For a regular web app, you don't want you page load time to exceed 5 seconds.
But let's not forget that:
the 20%-80% rule applies here; if it takes 1 sec to load the HTML code, total rendering/loading time is probably 5-ish seconds (like fiXedd stated).
on a dev server, you're often not dealing with the real deal (traffic, DB load and size - number of entries can make a huge difference)
you want to take into account the way users want your app to behave. 5 seconds load time may be good enough to display preferences, but your basic or killer features should take less.
So in my opinion, here's a simple method to get a rough figures for a simple web app (using for example, Spring/Tapestry):
Sort the pages/actions given you app profile (which pages should be lightning fast?) and give them a rough figure for production environment
Then take into account the browser loading/rendering stuff. Dividing by 5 is a good start, although you can use best practices to reduce that time.
Think about your production environment (DB load, number of entries, traffic...) and take an additional margin.
You've got your target load time on your production server; now it's up to you and your dev server to think about your target load time on your dev platform :-D
One of the most useful benchmarks we use for identifying server-side issues is the "internal" time taken from request-received to response-flushed by the web server itself. This means ignoring network traffic / latency and page render times.

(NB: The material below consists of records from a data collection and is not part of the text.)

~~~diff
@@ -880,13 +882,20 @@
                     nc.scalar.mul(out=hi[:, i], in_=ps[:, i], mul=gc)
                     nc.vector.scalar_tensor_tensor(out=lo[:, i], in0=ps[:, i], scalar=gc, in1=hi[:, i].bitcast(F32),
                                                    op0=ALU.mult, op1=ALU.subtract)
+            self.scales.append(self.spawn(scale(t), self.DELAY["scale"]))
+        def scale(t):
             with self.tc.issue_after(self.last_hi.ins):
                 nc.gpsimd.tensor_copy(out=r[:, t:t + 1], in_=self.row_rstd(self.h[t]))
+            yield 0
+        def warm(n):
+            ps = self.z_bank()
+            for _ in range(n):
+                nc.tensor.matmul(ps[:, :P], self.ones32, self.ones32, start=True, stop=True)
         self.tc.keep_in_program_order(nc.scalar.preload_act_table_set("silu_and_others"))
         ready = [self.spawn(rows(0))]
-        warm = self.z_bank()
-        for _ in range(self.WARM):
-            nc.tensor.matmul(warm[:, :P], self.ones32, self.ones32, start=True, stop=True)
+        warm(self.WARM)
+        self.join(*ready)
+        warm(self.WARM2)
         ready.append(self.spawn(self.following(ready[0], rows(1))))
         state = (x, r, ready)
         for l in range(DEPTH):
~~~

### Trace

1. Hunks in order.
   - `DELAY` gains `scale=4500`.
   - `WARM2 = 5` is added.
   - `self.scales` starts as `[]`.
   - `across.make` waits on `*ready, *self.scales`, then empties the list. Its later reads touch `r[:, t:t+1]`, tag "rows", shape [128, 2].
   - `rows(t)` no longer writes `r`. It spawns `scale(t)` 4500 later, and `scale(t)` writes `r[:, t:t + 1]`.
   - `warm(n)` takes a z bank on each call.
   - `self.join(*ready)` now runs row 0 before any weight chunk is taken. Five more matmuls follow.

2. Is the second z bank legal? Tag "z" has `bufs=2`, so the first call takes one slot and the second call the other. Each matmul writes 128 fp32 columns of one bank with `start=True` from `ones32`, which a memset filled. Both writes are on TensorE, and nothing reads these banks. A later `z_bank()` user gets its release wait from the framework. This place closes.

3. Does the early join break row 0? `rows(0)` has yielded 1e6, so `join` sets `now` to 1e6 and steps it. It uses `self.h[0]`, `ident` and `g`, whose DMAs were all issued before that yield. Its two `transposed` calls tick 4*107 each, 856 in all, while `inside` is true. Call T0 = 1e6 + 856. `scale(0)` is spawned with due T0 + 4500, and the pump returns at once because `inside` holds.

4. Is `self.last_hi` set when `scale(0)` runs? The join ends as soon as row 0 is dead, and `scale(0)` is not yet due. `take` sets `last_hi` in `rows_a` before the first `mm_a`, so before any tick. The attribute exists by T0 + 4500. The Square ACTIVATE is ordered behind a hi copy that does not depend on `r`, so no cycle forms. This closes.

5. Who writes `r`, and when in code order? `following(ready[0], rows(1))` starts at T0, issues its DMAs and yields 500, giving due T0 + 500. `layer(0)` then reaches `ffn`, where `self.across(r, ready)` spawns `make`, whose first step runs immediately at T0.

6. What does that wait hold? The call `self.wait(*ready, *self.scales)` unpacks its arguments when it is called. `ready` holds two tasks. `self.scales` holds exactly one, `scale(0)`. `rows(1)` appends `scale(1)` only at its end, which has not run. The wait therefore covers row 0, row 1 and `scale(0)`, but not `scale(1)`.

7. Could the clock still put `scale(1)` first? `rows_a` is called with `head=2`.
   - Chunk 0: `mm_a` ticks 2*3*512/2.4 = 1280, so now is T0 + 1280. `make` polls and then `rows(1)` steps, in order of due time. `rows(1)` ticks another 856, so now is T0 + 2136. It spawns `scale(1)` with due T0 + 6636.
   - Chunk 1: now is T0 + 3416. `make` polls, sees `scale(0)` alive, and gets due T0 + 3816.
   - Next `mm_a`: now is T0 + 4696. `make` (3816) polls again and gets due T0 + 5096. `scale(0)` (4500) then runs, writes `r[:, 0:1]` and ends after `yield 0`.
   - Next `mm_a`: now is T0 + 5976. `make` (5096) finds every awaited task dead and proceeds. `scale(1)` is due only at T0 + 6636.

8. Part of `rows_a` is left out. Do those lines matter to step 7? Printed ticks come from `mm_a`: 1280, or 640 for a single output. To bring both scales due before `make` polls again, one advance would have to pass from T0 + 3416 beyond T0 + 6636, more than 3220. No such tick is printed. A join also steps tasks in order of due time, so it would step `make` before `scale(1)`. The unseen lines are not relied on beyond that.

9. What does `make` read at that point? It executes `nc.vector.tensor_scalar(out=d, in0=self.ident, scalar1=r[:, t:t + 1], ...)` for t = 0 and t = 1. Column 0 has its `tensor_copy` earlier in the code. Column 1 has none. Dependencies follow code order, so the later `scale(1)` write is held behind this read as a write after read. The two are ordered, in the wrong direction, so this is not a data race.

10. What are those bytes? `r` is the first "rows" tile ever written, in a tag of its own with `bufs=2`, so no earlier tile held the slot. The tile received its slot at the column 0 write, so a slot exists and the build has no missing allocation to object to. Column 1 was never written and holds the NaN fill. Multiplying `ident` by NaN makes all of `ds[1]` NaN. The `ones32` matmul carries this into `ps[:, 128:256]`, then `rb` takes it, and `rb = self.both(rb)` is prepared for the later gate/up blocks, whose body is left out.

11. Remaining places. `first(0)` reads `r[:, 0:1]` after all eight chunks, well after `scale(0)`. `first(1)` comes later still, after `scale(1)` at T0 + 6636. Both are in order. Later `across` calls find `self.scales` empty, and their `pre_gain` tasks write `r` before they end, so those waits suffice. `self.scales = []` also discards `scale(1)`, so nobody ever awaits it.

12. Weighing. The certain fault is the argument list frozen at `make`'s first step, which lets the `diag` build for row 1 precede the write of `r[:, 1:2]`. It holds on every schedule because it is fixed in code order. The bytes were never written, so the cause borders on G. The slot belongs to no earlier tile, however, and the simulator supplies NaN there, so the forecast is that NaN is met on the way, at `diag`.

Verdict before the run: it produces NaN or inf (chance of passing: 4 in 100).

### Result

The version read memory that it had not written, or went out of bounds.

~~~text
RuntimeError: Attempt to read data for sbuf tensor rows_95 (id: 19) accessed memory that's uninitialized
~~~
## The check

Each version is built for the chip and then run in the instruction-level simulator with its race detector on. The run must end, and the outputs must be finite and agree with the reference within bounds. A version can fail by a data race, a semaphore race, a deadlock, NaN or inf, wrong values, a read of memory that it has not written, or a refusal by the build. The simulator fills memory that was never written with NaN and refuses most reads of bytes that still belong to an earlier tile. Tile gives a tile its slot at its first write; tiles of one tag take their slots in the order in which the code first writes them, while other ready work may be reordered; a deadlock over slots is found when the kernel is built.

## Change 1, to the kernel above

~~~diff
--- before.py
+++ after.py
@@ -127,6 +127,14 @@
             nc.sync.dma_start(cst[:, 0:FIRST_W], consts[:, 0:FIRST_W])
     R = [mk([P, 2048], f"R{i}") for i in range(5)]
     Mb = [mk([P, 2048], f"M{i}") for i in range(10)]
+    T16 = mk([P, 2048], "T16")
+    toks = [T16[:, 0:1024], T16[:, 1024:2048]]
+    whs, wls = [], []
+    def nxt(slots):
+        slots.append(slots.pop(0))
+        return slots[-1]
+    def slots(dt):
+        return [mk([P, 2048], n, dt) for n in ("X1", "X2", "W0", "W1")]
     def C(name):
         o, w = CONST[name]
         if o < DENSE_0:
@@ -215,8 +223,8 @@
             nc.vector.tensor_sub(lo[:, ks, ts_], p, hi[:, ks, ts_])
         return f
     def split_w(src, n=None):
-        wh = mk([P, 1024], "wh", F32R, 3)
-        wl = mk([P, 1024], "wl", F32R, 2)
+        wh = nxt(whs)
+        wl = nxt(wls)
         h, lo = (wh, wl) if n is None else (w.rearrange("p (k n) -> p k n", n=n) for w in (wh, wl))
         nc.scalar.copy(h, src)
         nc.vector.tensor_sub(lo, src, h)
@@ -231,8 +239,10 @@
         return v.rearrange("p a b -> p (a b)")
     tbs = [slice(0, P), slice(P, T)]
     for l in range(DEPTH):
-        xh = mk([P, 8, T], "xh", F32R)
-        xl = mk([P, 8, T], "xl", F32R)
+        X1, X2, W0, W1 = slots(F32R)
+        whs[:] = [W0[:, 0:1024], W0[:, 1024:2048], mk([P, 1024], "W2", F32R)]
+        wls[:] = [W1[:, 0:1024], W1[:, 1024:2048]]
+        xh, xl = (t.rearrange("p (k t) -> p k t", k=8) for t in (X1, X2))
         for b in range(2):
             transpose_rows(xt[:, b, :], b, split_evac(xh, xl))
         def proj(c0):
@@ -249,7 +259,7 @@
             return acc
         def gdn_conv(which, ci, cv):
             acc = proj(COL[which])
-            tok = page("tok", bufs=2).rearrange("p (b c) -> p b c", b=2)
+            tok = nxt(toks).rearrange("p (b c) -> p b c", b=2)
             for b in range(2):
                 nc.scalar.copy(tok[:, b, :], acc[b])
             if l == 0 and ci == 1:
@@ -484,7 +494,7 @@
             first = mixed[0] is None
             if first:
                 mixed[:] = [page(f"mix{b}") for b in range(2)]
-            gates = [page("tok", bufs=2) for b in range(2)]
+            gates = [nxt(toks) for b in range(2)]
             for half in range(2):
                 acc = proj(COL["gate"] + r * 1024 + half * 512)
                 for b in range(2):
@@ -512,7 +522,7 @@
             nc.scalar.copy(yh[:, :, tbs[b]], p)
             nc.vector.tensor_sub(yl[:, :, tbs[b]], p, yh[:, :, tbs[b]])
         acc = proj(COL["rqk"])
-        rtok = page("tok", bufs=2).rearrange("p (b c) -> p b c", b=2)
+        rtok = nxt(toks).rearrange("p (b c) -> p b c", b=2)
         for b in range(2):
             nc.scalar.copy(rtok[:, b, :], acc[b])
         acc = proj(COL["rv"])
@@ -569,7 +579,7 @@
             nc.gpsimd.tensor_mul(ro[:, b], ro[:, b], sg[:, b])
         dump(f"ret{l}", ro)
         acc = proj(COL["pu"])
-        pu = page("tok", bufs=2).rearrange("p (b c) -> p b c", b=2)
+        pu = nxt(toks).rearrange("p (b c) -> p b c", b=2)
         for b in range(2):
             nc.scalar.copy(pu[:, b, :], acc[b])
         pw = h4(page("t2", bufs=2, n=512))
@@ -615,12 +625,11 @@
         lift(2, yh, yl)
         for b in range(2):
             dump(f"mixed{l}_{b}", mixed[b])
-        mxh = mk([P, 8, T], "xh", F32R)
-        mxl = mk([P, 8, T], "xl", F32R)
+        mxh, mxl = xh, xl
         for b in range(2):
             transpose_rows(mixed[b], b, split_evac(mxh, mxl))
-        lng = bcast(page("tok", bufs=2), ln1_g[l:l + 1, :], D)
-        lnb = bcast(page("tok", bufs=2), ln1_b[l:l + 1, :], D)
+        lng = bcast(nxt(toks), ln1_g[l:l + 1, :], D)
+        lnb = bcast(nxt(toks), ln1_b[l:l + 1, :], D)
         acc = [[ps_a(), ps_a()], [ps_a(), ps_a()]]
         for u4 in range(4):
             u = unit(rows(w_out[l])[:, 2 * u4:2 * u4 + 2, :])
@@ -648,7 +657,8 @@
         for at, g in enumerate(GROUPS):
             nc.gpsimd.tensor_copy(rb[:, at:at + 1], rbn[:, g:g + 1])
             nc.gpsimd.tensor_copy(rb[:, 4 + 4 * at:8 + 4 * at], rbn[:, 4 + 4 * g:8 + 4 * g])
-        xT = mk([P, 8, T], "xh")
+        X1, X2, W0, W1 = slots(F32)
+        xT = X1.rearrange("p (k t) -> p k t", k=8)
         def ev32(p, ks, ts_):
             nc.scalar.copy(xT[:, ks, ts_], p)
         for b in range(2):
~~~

We have some custom components (.net) that measure this time and inject it into the HTTP response header (we set a header called X-Server-Response); we can extract this data using our automated test tools, which means that we can then measure it over time (and between environments).
By measuring this time you get a pretty reliable view into the raw application performance - and if you have slow pages that take a long time to render, but the HTTP response header says it finished its work in 50ms, then you know you have network / browser issues.
Once you push your application into production, you (should) have things to like caching, static files sub-domains, js/css minification etc. - all of which can offer huge performance gains (esp. caching), but can also mask underlying application issues (like pages that make hundreds of db calls.)
All of which to say, the values we use for this time is sub 1sec.
In terms of what we offer to clients around performance, we usually use 2-3s for read-only pages, and up to 5s for transactional pages (registration, checkout, upload etc.)